Exercise inputs START

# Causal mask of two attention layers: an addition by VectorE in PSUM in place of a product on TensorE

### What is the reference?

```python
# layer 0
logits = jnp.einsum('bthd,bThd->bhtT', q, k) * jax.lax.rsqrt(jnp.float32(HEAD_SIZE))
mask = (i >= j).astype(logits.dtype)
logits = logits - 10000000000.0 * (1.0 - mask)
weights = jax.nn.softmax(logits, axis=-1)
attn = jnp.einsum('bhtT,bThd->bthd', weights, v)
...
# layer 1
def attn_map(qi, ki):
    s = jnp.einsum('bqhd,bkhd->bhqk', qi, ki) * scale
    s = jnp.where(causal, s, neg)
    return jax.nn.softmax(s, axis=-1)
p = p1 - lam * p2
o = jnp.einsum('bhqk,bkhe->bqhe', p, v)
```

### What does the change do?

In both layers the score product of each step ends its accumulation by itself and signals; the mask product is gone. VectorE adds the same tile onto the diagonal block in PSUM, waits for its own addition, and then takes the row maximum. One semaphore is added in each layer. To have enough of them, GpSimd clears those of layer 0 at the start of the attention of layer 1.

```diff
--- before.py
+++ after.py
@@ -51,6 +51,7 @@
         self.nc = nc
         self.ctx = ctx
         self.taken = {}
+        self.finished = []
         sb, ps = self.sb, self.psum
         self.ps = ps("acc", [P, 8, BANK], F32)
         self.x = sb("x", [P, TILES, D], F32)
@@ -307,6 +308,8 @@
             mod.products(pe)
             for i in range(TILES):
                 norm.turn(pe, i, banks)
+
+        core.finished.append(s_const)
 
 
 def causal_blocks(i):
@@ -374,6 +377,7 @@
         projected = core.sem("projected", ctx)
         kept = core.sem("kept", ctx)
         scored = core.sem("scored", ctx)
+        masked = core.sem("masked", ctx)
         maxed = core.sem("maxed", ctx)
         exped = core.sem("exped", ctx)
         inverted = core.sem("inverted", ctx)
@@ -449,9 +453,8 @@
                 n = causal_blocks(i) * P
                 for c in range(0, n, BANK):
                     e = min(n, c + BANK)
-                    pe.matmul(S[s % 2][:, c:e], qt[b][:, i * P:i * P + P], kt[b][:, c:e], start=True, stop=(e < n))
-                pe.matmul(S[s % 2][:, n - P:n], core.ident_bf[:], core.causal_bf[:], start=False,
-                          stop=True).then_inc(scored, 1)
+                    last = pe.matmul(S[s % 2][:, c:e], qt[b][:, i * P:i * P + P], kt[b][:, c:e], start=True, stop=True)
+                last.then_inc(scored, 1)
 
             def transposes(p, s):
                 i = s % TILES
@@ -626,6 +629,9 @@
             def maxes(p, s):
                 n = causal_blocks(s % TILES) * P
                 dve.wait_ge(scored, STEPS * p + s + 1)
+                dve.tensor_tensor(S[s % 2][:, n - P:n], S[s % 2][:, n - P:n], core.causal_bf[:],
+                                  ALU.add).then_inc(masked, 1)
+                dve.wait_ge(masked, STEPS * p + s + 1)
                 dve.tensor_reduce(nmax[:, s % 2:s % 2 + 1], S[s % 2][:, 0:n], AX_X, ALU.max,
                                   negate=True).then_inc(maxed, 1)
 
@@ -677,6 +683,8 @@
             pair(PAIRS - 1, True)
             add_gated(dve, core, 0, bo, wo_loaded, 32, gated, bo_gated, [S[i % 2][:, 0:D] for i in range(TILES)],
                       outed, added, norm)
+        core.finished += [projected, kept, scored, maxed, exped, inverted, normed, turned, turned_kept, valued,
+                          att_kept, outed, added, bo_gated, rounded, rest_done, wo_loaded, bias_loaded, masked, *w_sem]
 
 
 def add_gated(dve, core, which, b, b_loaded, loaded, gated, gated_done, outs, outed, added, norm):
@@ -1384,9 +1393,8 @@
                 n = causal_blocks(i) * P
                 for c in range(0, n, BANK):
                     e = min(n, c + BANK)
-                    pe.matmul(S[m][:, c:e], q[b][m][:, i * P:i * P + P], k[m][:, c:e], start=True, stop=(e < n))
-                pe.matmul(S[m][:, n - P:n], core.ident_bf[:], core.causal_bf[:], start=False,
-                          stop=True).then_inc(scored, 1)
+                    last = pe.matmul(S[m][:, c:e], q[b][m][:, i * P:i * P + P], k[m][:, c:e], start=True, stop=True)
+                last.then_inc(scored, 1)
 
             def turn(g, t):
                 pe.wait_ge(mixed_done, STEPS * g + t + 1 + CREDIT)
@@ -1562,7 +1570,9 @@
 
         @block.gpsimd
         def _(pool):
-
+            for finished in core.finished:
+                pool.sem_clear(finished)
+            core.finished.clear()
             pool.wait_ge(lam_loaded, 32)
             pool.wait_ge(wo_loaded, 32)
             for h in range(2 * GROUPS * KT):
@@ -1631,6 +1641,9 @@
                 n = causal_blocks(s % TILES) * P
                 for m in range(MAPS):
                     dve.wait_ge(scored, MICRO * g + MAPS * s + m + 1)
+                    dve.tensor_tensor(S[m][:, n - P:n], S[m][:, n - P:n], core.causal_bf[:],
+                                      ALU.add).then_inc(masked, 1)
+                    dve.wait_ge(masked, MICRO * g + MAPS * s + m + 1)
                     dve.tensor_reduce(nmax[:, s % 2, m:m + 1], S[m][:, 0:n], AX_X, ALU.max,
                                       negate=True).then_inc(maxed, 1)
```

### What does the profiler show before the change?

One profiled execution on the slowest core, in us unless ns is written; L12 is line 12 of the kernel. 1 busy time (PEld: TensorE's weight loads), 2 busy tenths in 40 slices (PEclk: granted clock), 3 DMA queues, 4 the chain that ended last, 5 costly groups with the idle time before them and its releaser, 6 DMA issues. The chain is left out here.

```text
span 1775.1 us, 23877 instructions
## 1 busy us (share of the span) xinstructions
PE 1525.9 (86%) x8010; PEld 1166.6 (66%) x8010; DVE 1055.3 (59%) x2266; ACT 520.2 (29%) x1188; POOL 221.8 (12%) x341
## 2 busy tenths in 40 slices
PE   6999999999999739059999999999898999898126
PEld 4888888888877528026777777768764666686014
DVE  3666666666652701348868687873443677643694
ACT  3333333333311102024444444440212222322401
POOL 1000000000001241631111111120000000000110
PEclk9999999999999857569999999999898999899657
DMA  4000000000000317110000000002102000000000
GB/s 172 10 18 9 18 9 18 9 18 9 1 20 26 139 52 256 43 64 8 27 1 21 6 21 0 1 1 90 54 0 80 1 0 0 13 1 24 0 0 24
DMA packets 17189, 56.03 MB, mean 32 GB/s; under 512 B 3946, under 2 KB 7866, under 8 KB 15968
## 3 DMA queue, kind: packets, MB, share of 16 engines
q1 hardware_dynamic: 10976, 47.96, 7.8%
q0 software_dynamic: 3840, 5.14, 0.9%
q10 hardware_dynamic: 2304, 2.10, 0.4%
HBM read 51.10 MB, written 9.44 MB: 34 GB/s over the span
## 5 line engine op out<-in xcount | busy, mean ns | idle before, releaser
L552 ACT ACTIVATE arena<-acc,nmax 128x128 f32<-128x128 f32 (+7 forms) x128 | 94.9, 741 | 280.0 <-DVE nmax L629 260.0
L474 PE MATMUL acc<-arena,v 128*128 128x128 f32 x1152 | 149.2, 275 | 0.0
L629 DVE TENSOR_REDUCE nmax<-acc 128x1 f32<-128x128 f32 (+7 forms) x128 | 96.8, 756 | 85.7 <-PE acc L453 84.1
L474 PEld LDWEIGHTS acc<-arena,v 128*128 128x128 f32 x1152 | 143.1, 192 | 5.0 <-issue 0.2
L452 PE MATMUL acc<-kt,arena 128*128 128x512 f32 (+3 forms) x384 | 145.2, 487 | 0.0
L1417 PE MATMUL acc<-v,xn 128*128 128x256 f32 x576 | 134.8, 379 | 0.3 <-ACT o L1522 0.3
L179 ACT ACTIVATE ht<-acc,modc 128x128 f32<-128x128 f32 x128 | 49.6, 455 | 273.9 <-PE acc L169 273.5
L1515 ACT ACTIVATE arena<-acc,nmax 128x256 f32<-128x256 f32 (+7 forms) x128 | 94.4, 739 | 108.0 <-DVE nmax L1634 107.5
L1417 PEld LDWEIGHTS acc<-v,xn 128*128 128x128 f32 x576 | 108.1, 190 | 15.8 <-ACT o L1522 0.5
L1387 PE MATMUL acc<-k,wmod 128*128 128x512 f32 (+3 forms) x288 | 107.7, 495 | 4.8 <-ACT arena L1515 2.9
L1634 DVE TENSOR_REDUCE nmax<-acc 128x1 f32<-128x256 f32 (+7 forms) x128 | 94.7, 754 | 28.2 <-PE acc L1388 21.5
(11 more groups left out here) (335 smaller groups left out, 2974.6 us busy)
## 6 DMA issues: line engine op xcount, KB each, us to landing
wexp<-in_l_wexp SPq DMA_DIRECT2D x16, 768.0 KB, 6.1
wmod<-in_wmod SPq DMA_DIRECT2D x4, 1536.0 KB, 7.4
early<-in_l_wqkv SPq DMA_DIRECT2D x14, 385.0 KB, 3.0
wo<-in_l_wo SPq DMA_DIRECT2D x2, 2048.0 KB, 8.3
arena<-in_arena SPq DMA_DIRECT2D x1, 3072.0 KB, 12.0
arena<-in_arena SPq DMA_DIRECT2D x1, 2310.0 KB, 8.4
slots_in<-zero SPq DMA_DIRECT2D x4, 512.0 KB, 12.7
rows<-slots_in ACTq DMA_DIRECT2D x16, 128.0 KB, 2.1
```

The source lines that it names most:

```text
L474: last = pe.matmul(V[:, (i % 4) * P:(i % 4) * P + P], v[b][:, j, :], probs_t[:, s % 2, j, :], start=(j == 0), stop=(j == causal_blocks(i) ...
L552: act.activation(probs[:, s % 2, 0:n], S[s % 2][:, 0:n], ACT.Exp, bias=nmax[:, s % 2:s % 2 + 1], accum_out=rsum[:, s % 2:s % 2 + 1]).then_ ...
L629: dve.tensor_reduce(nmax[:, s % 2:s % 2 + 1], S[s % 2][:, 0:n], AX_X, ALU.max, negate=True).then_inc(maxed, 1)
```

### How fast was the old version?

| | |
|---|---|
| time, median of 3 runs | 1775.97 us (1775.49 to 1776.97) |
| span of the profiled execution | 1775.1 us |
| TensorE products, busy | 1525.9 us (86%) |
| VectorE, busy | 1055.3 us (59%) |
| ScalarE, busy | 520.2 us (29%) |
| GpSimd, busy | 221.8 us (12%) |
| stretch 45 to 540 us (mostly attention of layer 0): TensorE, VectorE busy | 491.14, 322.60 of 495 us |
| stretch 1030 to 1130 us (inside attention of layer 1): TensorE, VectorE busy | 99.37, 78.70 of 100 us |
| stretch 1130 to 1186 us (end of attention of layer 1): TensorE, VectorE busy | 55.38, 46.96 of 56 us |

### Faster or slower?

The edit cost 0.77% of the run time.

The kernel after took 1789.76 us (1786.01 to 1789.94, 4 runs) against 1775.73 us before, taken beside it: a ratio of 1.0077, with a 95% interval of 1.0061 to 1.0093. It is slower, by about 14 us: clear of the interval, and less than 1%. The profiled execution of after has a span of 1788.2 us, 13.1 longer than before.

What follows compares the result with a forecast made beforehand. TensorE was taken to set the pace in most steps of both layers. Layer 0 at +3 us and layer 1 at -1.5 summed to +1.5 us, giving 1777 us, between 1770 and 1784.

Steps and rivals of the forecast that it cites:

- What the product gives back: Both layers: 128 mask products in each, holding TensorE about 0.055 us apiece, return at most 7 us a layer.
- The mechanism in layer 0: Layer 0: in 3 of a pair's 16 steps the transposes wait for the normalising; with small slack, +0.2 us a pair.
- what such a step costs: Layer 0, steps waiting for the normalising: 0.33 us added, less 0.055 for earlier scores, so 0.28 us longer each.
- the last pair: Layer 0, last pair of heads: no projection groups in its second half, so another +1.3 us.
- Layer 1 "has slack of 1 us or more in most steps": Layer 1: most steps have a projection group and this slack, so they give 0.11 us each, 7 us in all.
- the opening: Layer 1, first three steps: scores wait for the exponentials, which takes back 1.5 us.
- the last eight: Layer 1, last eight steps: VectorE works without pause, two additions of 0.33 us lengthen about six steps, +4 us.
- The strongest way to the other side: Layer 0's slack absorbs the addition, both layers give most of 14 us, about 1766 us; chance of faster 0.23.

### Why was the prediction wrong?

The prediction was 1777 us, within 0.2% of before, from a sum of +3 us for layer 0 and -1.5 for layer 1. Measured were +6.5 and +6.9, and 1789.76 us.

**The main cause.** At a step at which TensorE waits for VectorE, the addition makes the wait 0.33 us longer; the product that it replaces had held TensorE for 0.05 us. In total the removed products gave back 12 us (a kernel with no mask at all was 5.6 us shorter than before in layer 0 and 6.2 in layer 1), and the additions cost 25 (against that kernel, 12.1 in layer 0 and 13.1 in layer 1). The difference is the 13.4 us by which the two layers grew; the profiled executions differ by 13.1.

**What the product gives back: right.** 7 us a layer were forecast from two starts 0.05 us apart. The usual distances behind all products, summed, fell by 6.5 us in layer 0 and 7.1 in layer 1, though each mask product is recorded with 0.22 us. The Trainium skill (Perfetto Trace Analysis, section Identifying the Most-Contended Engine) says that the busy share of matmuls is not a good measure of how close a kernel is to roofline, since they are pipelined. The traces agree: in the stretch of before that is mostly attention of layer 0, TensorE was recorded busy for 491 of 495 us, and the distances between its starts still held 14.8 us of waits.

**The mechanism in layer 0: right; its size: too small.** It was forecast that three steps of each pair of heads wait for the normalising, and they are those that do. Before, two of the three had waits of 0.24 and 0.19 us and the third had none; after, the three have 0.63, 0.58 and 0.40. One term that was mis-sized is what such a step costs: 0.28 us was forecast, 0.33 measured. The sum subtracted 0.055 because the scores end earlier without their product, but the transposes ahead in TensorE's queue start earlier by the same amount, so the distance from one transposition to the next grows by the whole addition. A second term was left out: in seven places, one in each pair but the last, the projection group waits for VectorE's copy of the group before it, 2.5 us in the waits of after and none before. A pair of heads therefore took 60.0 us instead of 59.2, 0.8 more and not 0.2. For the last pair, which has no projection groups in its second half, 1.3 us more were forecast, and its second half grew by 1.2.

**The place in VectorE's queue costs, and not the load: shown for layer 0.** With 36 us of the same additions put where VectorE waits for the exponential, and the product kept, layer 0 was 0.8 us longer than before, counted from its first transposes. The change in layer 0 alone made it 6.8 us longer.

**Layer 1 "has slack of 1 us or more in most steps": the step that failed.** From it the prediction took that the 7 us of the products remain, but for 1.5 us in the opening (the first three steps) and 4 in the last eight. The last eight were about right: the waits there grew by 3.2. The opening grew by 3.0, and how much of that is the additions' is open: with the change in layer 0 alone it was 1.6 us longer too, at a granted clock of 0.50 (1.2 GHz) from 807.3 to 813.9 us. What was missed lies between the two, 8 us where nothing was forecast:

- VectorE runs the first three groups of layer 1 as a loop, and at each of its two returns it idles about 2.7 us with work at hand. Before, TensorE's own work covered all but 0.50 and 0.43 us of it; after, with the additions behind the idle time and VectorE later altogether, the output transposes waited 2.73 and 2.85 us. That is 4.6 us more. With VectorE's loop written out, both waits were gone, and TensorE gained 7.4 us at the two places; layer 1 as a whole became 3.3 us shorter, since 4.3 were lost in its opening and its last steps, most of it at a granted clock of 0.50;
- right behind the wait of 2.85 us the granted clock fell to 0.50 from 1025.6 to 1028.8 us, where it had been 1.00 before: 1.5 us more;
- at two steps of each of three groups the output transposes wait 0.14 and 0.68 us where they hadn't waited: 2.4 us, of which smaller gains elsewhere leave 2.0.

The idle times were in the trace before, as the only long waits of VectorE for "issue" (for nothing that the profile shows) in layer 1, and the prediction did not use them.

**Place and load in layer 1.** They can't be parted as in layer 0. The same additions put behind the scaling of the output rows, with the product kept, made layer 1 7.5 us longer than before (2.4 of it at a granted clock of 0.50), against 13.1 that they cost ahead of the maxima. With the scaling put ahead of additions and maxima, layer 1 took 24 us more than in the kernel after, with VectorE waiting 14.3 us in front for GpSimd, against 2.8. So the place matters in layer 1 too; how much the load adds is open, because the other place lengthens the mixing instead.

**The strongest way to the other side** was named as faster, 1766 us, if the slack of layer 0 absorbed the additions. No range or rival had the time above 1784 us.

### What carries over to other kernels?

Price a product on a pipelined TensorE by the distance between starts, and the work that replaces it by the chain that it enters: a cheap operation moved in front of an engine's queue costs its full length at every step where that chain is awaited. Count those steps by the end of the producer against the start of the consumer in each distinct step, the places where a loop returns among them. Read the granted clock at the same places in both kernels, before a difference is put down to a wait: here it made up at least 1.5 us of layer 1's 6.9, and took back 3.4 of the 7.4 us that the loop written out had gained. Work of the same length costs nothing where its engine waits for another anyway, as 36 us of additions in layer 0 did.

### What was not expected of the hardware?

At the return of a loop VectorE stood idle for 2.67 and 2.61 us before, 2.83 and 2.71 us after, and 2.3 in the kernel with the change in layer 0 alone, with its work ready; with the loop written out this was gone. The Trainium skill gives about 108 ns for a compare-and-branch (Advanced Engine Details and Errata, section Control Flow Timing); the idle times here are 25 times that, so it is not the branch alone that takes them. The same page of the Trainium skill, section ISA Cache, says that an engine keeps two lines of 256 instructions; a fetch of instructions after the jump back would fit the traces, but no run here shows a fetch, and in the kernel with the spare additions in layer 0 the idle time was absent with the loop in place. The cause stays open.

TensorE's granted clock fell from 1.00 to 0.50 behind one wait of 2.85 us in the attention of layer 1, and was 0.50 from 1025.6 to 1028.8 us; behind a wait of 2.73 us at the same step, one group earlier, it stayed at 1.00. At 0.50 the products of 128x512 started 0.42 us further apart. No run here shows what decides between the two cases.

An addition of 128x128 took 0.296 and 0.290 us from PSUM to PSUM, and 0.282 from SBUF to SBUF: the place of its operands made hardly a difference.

Exercise inputs END

• [Your instructions]
Find every line with "scored" in the listing and state how many there are, nothing else.

• [Response area]
8